Как "отучиться страдать"?
Он не будет ставить Бергмана. Сказал, что разочаровался во мне, в Бергмане, в пьесе. Поручил искать современную русскую историю на четверых и при этом всучил "Изгнанников" Джойса. Там две героини и восьмилетний мальчик. А в театре на сегодня – ни одной героини, не говоря уже о мальчиках.
19 октября.

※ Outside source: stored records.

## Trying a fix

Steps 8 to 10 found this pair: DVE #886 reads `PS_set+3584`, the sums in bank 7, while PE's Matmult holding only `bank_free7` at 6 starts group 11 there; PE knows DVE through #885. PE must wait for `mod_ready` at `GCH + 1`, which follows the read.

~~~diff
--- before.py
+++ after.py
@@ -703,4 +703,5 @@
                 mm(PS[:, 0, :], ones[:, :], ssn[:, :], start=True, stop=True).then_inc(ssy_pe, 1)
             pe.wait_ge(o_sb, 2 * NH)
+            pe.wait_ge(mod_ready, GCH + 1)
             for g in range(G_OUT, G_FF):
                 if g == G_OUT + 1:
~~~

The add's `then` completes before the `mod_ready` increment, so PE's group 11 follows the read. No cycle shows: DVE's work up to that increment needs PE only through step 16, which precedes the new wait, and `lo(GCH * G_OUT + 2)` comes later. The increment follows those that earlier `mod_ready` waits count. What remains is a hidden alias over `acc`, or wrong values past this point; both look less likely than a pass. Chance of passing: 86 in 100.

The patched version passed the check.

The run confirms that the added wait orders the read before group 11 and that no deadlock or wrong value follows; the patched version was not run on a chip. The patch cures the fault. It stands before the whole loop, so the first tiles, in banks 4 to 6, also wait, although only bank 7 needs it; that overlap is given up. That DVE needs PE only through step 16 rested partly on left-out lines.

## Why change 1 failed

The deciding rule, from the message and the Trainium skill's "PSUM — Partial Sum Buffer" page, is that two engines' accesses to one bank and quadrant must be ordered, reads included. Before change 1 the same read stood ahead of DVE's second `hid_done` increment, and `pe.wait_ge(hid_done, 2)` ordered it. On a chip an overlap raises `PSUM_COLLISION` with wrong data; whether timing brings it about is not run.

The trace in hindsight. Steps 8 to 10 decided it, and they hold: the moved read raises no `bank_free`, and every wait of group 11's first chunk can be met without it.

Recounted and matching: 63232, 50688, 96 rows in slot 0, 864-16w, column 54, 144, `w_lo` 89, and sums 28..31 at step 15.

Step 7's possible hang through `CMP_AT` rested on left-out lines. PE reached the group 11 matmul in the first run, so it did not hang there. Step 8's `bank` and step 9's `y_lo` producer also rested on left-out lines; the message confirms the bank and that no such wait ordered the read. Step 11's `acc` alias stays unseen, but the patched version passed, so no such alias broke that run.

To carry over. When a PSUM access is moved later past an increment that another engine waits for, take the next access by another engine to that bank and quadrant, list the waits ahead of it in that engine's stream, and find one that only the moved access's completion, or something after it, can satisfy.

В этот день каждый год ездили в Царское. Поклон вам всем, друзья мои – филологи и режиссеры. Пишу вам из ссылки…
Сейчас будет прогон первого акта.
Теряю ощущение реальности. Заболеваю психически, теряю свободу.
Больной сон в минувшую ночь. Стою во дворе своего дома. Рушится стена. Дом-скелет. Выходит отец, а я ведь помню, что он не ходит. Стоит и смотрит на меня: "Лёша, мама умерла". Как тревожно. Я ни на минуту не забываю, чем жертвую, находясь здесь. Неужели все это напрасно?!

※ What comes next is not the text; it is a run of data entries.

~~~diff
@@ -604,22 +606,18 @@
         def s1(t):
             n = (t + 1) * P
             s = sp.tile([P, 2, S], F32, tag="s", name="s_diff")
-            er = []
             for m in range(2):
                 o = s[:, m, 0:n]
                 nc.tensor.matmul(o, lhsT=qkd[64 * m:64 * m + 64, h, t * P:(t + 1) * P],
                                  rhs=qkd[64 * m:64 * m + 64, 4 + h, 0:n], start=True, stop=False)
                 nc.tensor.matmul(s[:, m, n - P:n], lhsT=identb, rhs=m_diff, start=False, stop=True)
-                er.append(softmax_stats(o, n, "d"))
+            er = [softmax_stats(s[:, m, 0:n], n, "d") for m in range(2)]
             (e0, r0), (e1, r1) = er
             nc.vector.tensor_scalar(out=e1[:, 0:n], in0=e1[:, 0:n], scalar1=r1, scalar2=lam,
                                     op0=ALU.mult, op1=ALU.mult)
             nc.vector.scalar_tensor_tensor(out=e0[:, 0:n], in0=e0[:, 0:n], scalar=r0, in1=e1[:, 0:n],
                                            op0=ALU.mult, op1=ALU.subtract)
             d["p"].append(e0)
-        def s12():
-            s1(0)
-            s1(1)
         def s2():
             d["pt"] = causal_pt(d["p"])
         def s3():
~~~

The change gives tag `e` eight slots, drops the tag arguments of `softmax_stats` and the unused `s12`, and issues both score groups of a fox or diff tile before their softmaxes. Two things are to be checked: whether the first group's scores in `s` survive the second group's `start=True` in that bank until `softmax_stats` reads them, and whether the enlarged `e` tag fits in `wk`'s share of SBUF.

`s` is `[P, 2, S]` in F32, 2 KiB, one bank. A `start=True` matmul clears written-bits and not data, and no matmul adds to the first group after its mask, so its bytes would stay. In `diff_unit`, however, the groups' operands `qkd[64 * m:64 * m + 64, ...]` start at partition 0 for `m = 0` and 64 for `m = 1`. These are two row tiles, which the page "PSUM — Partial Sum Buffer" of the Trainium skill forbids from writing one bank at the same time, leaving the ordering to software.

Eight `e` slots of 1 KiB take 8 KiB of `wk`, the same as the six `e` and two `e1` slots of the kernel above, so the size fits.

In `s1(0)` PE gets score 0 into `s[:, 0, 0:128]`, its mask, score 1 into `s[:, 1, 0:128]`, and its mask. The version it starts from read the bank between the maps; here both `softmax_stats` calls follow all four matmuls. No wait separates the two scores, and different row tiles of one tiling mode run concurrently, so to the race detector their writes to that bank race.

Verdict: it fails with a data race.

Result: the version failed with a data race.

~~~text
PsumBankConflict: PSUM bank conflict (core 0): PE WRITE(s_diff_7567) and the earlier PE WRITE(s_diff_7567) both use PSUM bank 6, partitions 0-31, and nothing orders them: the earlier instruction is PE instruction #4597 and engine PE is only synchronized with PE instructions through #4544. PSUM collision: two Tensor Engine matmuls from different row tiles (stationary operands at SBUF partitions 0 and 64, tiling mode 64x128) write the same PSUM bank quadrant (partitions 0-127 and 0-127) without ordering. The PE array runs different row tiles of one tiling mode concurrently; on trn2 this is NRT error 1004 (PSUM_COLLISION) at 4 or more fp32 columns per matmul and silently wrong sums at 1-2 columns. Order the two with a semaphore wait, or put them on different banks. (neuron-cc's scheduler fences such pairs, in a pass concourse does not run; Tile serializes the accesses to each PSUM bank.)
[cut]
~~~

Пошел на вокзал узнать, когда поезд домой. Боюсь лететь самолетом. Боюсь не вернуться.
Когда я хвостом стал ходить за Худруком, смеяться каждой его шутке, хвалить спектакли, вкрадчиво и молча смотреть в глаза, он сменил гнев на милость. Он пресекает любую попытку общения с кем бы то ни было. Даже Митю попытался очернить. Сказал, что ходят слухи, будто Даша, юная героиня в Бергмане, – моя любовница, и что слухи эти – от Мити. Если есть эти слухи – он же сам их и распустил. Все, кто ушел от него, прокляты и оболганы. С кем бы я ни общался, со всеми стал подозрителен и осторожен – не настучат ли. Вслух говорит, что он гений. Сказал, что вся труппа настроена ко мне враждебно. Он подавляет, я чувствую себя бездарным. Когда сегодня одна актриса сказала, что труппа была мною очарована, что все поверили мне и захотели работать, что я столько раскрыл им и столько дал, показалось, что говорит она о каком-то другом человеке.
Вспоминаю свои репетиции и разбор пьесы, понимаю, что многое было определено и найдено удачно.
– Ищи пьесу на четверых! Бергмана не будет.
Я предложил одно, другое, третье – он все запретил. Его же предложения заведомо обречены. Он не ставит классику, потому что классику трудно извратить, но на второстепенных пьесах доказывает свою изобретательность и гениальность.
Я лишился чувства первоощущения и свободной оценки. Это – потеря самостоятельности.